We hebben de uitslag van het bloedonderzoek van gisteren al binnen.
Aan de hele voorbije periode heb ik dus wel degelijk iets overgehouden. Misschien dat het ooit gaat wennen of een beetje slijt maar telkens als er een nieuwe bloedcontrole aankomt zijn er vonken van paniek. Het is de laatste gedachte voor je in slaap valt, het is dezelfde gedachte die je even later wakker maakt. Wat als deze nachtmerrie niet gedaan is? Wat als de resultaten nu eens niet…
Daar waar je vroeger een soort nonchalant gevoel van vanzelfsprekendheid had over zo’n dingen ben je nu ineens als ervaringsdeskundige wijzer geworden.
Je loopt de hele dag met een mentaal winkelkarretje rond, volgeladen met gedachten over wat je gaat doen als er slecht nieuws komt.

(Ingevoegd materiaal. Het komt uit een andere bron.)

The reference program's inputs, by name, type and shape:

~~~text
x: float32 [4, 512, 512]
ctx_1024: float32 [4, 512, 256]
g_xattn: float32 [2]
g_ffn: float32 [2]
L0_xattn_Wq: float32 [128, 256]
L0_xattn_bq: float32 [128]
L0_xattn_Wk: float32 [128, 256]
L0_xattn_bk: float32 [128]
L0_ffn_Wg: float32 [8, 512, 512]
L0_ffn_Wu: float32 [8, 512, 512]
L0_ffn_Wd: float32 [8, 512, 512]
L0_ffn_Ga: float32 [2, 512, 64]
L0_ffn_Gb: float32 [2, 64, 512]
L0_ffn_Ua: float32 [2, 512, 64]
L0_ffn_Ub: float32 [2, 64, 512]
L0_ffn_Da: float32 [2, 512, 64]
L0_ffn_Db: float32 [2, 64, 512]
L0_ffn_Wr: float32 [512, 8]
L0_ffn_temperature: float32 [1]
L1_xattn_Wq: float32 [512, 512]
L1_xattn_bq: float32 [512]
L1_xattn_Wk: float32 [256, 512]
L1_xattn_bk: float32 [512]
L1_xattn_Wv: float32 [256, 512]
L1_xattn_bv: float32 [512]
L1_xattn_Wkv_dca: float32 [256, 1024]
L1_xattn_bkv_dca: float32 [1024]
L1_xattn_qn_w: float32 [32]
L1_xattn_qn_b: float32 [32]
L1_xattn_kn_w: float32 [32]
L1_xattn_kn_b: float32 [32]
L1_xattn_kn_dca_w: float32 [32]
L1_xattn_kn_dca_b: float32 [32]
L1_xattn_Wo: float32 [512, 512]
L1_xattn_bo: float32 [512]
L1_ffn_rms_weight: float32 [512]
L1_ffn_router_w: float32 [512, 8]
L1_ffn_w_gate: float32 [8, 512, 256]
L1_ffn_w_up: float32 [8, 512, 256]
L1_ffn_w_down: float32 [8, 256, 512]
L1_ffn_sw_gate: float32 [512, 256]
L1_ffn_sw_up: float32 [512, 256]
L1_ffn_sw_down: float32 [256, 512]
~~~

Je probeert je te concentreren op andere dingen, probeert controle te krijgen en een halt toe te roepen aan het doemdenken.
Maar daartegenover staat dat duiveltje dat werd geboren toen je de eerste keer dat slechte nieuws kreeg. Over kicken gesproken: moet je die laatste minuut voor het bloedresultaat eens meemaken! Het moment dat je telefonische verbinding krijgt met diegene die de resultaten voor zich heeft liggen. Het wachten op de woorden die een zin vormen. Die zin dan verwerken, ontleden. Is alles werkelijk in orde? Nog eens even bevestiging vragen. Hebben we het echt goed begrepen?
Pas dan, als het echt helemaal is doorgedrongen valt de last van een geladen vrachtwagen van je schouders en laten je longen je toe om echt diep adem te halen. Je spieren ontspannen en een lentebries blaast het stof uit je gepijnigde gedachten. Je hart begint terug te kloppen.
Maar goed, Jacky kreeg de resultaten van het bloedonderzoek dus door. En ja, ze waren goed.
Onze dokter zet het licht op groen. Nog drie dagen.